Although the physical manifestations of depression are not similar to anxiety, some people experience depression, anxiety and RA all at the same time. Depressive disorder is thought to be an independent risk factor for both work disability and mortality in RA, and may involve 13% to 17% of these patients [12]. An association between persistence of depression and RA activity as well as RA flare has been found [26, 27].

In some patients with persistent musculoskeletal pain such as RA, OA, or fibromyalgia, the association of pain with disease severity as determined by objective indices such as radiography or serology is marginal, whereas the association of pain with emotional and psychological factors is high. This suggests an important contribution of psychological factors in pain perception. Depression and catastrophizing are always associated with severity of pain, sensitivity to pain, physical disability, poor outcomes, early mortality and activity of the inflammatory disease. Both conditions can increase the level of pain perception by patients. Therefore, in rheumatological diseases, these two conditions should also be therapeutic targets [28].

There is a biologic link between substrates responsible for inflammatory conditions and mood disorders. Proinflammatory cytokines have a direct effect on the serotonergic system, which contributes to the pathophysiology of mood. Again, serotoninergic pathways are thought to mediate both inflammation and mood [12]. A complete response with sustained remission has been reported after treatment of depression in a case of RA with coexistent depression. This patient was unresponsive to standard treatment of RA by using multiple DMARDs, but treatment of depression with a specific serotonin reuptake inhibitor resulted in complete remission of arthritis symptoms and sustained remission [29].

A meta-analysis of seven randomized controlled trials involving 2,370 participants showed a significant anti-depressant effect of anti-cytokine treatment compared with placebo. All anti-TNF drugs such as adalimumab, etanercept, infliximab and tocilizumab result in a significant improvement of depressive symptoms, suggesting a possible causal role of cytokines in the development of depression.
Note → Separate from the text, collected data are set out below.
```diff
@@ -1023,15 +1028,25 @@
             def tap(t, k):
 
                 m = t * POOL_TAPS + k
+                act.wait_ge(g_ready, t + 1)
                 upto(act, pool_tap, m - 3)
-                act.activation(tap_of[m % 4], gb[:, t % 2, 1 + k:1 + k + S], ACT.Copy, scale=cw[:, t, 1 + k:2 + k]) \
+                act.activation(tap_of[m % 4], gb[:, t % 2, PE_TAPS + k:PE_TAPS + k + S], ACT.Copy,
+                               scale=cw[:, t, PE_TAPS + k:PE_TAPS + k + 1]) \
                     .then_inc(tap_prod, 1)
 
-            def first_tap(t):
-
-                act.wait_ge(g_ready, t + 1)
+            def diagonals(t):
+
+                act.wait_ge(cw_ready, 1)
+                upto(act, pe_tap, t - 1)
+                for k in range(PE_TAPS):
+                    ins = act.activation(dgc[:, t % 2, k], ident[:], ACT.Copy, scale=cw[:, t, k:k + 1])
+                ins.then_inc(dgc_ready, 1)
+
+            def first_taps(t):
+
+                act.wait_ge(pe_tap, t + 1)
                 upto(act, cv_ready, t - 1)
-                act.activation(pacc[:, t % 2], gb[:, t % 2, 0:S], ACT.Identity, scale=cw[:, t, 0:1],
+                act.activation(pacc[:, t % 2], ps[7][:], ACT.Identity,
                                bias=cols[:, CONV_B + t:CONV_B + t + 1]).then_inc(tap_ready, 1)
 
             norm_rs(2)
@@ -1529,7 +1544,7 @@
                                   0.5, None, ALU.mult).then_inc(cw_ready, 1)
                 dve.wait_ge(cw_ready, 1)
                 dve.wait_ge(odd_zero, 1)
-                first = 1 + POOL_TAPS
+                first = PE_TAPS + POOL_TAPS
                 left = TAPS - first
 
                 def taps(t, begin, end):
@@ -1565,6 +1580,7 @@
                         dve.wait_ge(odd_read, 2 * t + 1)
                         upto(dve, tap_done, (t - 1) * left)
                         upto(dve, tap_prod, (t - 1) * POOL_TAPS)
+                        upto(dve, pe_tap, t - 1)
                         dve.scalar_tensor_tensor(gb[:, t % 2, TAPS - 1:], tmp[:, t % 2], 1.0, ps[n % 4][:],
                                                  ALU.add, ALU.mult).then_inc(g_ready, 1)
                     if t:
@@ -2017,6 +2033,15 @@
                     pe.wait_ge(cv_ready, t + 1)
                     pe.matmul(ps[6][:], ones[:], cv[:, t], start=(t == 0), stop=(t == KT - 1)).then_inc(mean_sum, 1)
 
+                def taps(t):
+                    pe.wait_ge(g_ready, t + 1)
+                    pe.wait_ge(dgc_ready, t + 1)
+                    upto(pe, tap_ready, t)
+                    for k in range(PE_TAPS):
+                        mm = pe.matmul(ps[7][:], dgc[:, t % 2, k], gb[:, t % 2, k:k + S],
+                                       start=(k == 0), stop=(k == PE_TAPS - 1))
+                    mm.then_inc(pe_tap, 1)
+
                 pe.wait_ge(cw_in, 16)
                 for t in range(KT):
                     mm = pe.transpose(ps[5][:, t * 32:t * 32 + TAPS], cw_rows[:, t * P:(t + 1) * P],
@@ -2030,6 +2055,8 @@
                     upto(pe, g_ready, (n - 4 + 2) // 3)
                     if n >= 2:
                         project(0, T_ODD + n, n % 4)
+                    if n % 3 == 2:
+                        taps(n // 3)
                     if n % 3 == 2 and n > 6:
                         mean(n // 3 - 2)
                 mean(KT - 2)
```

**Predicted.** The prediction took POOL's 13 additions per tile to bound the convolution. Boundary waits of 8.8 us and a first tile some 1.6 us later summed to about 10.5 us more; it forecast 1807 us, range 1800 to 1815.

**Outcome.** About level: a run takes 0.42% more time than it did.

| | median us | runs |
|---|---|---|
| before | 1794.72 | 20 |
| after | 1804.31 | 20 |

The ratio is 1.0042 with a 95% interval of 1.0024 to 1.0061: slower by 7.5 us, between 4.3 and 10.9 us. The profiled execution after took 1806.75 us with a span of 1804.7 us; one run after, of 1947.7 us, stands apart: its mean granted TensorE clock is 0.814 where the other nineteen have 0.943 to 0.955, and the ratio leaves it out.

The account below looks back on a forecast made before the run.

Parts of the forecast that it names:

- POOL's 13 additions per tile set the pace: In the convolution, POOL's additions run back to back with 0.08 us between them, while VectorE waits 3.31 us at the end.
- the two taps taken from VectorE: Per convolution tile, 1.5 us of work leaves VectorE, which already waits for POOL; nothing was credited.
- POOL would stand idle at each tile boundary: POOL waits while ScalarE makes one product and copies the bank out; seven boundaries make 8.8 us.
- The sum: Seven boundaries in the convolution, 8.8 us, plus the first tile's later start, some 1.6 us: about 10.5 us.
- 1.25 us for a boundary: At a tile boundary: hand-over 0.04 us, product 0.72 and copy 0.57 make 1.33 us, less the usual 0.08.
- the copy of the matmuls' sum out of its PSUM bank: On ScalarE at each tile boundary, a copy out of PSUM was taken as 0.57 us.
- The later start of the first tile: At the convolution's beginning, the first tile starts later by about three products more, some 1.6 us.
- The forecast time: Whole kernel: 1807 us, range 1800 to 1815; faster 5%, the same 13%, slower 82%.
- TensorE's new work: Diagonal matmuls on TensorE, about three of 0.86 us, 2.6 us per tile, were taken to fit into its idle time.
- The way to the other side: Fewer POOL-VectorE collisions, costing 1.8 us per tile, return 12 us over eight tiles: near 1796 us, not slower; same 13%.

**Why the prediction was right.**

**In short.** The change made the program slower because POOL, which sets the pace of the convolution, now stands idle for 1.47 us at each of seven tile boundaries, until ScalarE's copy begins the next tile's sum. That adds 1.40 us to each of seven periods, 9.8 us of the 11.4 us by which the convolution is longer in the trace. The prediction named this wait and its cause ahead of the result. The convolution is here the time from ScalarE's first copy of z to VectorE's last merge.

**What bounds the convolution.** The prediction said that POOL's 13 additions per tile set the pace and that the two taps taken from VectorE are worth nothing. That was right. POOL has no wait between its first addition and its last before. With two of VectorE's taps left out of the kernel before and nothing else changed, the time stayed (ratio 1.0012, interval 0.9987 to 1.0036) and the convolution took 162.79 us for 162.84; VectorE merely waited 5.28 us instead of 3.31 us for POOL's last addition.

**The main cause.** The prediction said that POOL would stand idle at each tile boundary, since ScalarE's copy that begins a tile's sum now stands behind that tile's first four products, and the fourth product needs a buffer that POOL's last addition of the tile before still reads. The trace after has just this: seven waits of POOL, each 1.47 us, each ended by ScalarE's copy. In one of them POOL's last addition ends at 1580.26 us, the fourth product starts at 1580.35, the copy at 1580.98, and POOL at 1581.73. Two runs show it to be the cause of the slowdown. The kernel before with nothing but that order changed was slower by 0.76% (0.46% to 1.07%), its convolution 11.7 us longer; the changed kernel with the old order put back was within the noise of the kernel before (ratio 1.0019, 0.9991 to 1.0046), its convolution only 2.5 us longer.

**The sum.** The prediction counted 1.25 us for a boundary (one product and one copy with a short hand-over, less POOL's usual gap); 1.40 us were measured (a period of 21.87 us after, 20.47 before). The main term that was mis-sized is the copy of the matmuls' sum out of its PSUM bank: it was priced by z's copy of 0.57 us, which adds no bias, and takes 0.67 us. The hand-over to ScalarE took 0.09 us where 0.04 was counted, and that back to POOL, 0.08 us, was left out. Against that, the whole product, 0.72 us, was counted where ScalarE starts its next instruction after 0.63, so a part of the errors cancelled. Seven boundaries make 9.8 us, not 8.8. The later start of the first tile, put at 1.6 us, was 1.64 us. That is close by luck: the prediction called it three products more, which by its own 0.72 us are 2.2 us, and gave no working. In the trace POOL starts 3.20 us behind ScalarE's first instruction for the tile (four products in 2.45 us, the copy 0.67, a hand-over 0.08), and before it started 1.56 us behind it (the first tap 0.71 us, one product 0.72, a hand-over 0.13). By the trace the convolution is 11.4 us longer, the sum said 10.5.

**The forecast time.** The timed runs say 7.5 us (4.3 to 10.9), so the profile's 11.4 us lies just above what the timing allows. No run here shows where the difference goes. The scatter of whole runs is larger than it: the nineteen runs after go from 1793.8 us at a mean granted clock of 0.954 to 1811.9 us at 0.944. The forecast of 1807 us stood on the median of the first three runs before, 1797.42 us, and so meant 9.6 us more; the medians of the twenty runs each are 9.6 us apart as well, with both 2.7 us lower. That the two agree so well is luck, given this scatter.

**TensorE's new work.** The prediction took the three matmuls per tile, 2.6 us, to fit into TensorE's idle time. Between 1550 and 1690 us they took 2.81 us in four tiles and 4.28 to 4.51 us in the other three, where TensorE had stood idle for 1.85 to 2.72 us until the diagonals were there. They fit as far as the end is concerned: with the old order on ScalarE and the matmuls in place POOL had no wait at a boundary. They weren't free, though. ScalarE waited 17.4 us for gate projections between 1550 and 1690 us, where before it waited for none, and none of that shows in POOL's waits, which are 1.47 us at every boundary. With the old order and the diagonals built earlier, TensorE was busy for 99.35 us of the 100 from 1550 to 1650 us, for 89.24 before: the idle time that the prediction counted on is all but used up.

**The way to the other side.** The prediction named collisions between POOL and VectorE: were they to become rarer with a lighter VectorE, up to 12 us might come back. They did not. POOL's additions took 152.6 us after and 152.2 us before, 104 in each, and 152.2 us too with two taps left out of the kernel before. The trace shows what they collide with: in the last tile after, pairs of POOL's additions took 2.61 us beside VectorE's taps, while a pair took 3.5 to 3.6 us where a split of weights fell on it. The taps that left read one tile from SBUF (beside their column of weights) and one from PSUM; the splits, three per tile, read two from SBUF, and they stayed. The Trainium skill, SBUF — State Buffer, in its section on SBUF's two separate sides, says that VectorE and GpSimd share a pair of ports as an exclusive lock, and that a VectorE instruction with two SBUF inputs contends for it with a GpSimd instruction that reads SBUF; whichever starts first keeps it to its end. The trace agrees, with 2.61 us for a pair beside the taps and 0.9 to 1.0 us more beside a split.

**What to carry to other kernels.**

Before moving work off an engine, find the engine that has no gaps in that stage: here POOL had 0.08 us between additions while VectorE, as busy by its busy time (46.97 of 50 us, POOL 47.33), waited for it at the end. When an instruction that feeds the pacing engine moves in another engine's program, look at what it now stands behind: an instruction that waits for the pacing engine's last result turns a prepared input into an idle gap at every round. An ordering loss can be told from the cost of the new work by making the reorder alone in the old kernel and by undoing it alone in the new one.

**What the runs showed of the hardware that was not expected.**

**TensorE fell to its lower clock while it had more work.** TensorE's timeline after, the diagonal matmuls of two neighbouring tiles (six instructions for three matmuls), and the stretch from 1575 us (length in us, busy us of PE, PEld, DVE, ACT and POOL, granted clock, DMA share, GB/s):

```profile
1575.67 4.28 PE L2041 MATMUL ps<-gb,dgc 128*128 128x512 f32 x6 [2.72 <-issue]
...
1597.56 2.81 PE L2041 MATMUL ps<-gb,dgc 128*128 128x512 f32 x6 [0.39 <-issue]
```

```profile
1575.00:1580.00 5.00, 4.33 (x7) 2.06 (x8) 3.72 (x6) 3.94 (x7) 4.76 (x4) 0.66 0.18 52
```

These findings indicate that in chronic depression with inflammation, cytokine modulators may provide therapeutic benefits [30] supporting the concept of a link between the inflammatory process and both RA and depression and emphasizing the need for more focus in identification of depression in RA patients and simultaneous treatment of both conditions.

Study limitations

This study has several limitations. The study design is cross-sectional and thus the results do not indicate causality. The diagnosis of depression and anxiety was made at the time of patient selection; therefore, the correlation between RA activity and depression/anxiety cannot be extrapolated to the whole course of RA. In patients with RA, factors other than RA, such as coexistent medical conditions, drug complications, and economical problems may also contribute to the development of depression/anxiety. However, distribution of these factors in patients with and without depression/anxiety is expected to be similar, and so the results are less confounded.

Conclusions

The results of this study indicate a high prevalence of depression/anxiety in RA and a positive correlation of these conditions with disease activity, particularly in women and in patients aged 40 years and less. Regarding the important contribution of psychological factors, in particular depression, in perception of pain, identification of individuals with depression and its appropriate treatment are expected to reduce RA activity. This issue needs further studies.